Considering for simplicity the ‘square’ solution for the three compactified dimensions (spin $\lambda$ fixed, $\xi \equiv -\left({\overline{\xi }}^{\stackrel{.}{\alpha }}-{\xi }^{\alpha }\right)$), the exponential even fermionic part is given by:

$$\begin{array}{cc}\hfill \varrho \left(t\right)\equiv {\stackrel{\circ }{\varphi }}_{\alpha }\left[\left(\alpha e^{i\omega t/2}\right.\right.& +\left.\left.\beta e^{-i\omega t/2}\right)-{\left({\sigma }^0\right)}_{\stackrel{.}{\alpha }}^{\alpha }\left(\alpha e^{i\omega t/2}-\beta e^{-i\omega t/2}\right)\right]\hfill \end{array}$$

(52)

$$\begin{array}{cc}\hfill & +{\displaystyle \frac{2i}{\omega }}\left[{\left({\sigma }^0\right)}_{\alpha }^{\stackrel{.}{\beta }}{\overline{Z}}_{\stackrel{.}{\beta }}+{\left({\sigma }^0\right)}_{\stackrel{.}{\alpha }}^{\alpha }{Z}_{\alpha }\right]\hfill \end{array}$$

(53)

${\stackrel{\circ }{\varphi }}_{\alpha },Z_{\alpha },{\overline{Z}}_{\stackrel{.}{\beta }}$ being constant spinors, and $\alpha$ and $\beta$ are $\mathbb{C}$-numbers (the constant $c_1\in \mathbb{C}$ in Equation (51) due to the obvious physical reasons and the chirality restoration of the superfield solution).

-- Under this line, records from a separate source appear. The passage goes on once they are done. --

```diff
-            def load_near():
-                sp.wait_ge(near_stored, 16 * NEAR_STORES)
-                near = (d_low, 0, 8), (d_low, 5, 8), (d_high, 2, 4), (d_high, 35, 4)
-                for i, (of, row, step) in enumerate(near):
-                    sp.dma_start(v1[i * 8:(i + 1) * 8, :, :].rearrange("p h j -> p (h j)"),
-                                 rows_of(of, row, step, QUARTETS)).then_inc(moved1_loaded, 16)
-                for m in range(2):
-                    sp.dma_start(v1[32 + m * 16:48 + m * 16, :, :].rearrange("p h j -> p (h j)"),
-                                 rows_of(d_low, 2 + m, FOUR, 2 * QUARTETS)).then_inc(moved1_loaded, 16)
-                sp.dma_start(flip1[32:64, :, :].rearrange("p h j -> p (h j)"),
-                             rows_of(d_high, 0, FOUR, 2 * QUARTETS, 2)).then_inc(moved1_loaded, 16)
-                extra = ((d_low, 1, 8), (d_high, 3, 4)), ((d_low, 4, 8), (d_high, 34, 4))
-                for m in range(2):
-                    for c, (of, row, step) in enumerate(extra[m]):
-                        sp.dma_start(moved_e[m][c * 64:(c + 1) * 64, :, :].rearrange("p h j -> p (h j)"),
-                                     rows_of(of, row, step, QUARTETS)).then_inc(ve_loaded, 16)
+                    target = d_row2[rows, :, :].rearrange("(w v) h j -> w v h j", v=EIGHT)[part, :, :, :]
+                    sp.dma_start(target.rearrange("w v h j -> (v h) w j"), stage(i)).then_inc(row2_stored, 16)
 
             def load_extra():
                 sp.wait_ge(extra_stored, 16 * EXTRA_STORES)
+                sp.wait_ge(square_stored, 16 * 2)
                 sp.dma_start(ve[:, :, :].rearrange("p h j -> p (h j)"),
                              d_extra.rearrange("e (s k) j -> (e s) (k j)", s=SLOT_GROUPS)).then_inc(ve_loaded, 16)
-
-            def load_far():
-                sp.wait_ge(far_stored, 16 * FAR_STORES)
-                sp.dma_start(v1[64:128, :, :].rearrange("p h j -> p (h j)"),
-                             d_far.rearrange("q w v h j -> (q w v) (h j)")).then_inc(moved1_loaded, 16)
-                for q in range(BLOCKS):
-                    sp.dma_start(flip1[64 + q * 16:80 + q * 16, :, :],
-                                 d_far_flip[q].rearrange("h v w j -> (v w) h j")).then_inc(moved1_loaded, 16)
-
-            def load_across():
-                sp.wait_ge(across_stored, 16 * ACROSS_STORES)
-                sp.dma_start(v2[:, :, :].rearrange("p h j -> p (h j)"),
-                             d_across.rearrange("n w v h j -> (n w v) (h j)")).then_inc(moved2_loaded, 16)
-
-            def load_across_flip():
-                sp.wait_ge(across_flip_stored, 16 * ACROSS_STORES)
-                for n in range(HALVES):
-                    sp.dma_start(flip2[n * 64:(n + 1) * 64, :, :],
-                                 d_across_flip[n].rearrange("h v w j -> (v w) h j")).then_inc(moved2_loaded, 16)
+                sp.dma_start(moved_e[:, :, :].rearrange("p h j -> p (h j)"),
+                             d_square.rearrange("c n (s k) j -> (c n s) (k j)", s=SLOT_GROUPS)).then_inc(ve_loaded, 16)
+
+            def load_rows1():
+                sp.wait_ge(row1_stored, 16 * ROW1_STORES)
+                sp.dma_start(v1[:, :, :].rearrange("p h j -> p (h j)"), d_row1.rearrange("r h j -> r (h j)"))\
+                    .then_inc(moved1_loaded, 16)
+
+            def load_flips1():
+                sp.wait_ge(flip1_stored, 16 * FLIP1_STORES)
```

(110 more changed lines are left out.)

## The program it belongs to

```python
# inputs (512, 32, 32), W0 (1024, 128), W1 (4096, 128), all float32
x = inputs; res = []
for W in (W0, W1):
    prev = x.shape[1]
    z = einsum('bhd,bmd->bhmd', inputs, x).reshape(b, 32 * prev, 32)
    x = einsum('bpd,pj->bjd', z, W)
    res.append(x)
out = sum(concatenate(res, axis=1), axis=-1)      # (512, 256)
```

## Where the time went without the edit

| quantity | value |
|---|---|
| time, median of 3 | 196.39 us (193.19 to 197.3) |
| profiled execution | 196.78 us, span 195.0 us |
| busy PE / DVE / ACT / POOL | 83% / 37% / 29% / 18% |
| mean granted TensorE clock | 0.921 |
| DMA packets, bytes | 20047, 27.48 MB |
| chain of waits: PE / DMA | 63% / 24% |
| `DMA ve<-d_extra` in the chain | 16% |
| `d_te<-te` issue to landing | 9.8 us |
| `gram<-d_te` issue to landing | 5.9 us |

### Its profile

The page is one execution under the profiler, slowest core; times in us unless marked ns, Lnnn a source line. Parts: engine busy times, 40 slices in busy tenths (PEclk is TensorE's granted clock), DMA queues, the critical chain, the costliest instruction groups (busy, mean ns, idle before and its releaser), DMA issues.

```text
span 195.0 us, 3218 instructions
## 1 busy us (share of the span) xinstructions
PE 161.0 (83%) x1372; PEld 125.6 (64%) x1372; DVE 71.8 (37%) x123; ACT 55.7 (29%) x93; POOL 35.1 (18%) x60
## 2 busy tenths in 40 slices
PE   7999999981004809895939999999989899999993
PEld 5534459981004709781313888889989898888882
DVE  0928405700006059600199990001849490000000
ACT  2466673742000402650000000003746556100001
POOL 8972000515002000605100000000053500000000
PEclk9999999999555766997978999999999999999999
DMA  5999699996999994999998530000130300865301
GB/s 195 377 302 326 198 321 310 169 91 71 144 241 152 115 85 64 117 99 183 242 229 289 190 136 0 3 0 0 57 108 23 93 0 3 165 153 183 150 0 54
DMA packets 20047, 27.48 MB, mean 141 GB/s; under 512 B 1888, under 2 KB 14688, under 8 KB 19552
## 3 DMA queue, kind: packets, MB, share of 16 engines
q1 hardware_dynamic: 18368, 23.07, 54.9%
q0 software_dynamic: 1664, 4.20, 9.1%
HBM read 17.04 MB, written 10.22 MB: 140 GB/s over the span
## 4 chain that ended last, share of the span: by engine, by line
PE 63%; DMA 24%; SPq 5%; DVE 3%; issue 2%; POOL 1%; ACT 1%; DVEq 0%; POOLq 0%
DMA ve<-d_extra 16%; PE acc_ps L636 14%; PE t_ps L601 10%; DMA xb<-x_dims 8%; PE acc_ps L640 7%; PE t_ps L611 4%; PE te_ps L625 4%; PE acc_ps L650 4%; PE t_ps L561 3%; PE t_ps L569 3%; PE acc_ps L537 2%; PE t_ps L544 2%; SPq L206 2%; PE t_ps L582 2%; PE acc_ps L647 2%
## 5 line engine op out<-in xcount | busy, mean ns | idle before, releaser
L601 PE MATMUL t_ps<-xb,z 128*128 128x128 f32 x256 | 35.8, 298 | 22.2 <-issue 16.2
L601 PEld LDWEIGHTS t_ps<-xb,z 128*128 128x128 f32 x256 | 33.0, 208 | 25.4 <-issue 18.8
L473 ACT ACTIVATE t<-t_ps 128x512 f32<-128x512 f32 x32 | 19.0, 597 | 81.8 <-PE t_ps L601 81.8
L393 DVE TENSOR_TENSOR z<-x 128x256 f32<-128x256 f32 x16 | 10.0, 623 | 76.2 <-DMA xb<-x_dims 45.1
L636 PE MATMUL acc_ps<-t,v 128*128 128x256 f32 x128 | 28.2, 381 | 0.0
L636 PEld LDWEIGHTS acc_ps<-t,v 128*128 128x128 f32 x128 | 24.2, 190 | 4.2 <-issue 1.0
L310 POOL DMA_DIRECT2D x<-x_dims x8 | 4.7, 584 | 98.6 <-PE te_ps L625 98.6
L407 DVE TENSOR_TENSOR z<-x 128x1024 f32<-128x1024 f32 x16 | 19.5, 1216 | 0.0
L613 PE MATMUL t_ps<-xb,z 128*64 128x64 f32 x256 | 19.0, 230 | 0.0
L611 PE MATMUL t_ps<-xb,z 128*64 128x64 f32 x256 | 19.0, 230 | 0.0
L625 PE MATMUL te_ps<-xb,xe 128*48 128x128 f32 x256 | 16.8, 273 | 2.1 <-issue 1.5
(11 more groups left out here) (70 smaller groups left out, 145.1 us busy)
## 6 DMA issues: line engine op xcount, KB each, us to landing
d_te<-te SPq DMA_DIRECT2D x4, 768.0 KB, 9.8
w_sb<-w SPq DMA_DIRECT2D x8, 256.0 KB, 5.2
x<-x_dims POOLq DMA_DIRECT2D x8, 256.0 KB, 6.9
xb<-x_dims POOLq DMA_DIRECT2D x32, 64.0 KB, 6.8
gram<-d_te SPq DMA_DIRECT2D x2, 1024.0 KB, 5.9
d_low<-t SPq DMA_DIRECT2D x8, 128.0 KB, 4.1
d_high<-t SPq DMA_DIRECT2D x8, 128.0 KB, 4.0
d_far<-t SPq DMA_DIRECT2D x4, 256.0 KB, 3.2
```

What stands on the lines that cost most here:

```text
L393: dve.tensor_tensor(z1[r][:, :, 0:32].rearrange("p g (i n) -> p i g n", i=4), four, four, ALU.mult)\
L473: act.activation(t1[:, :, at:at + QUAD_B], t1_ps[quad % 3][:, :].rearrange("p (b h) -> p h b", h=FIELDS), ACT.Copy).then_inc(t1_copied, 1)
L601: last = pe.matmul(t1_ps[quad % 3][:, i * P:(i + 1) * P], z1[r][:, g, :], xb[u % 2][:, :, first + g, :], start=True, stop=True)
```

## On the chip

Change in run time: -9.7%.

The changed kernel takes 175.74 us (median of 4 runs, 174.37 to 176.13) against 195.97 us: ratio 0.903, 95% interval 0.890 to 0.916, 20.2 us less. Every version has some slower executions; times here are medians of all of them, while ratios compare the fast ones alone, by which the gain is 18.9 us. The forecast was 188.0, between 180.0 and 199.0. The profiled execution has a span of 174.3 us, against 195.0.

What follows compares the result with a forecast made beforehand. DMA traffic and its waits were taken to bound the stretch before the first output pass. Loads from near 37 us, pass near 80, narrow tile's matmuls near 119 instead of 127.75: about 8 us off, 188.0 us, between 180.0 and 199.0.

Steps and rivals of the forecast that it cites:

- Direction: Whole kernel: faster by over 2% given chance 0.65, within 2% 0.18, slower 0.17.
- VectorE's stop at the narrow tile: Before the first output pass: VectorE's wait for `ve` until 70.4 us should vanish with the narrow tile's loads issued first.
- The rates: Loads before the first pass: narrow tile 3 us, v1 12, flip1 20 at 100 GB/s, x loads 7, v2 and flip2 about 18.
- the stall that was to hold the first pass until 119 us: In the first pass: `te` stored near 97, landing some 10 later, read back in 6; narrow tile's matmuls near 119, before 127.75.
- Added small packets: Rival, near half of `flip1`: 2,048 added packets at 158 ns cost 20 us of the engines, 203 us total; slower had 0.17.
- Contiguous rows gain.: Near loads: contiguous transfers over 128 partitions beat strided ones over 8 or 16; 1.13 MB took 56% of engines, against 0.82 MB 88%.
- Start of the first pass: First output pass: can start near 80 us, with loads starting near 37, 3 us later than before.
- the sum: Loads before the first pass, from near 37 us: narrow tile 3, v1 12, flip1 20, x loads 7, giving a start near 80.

By consistency, (and as in the string case), two geometric-physical options are related to the orientability of the superspace trajectory: $\alpha =\pm \beta$. We take without loss of generality $\alpha =+\beta$ then, exactly, there are two possibilities:

(i) The compact case, which is associated with a small mass limit (or $\left|\gamma \right|>>1)$:

$$\varrho \left(t\right)=\left(\begin{array}{c}{\stackrel{\circ }{\varphi }}_{\alpha }cos\left(\omega t/2\right)+\frac{2}{\omega }{Z}_{\alpha }\\ -{\stackrel{\circ }{\overline{\varphi }}}_{\stackrel{·}{\alpha }}sin\left(\omega t/2\right)-\frac{2}{\omega }{\overline{Z}}_{\stackrel{.}{\alpha }}\end{array}\right)$$

(54)

(ii) The non-compact case, which can be associated to the imaginary frequency ($\omega \to i\omega$: generalized inverted oscillators) case:

$$\varrho \left(t\right)=\left(\begin{array}{c}\stackrel{\circ }{\varphi }cosh\left(\omega t/2\right)+\frac{2}{\omega }{Z}_{\alpha }\\ -{\stackrel{\circ }{\overline{\varphi }}}_{\stackrel{·}{\alpha }}sinh\left(\omega t/2\right)-\frac{2}{\omega }{\overline{Z}}_{\stackrel{.}{\alpha }}\end{array}\right)$$

(55)

Obviously (in both cases), this solution represents a Majorana fermion where the $\mathbb{C}$ (or $hypercomplex$) symmetry (wherever the case) is inside the constant spinors.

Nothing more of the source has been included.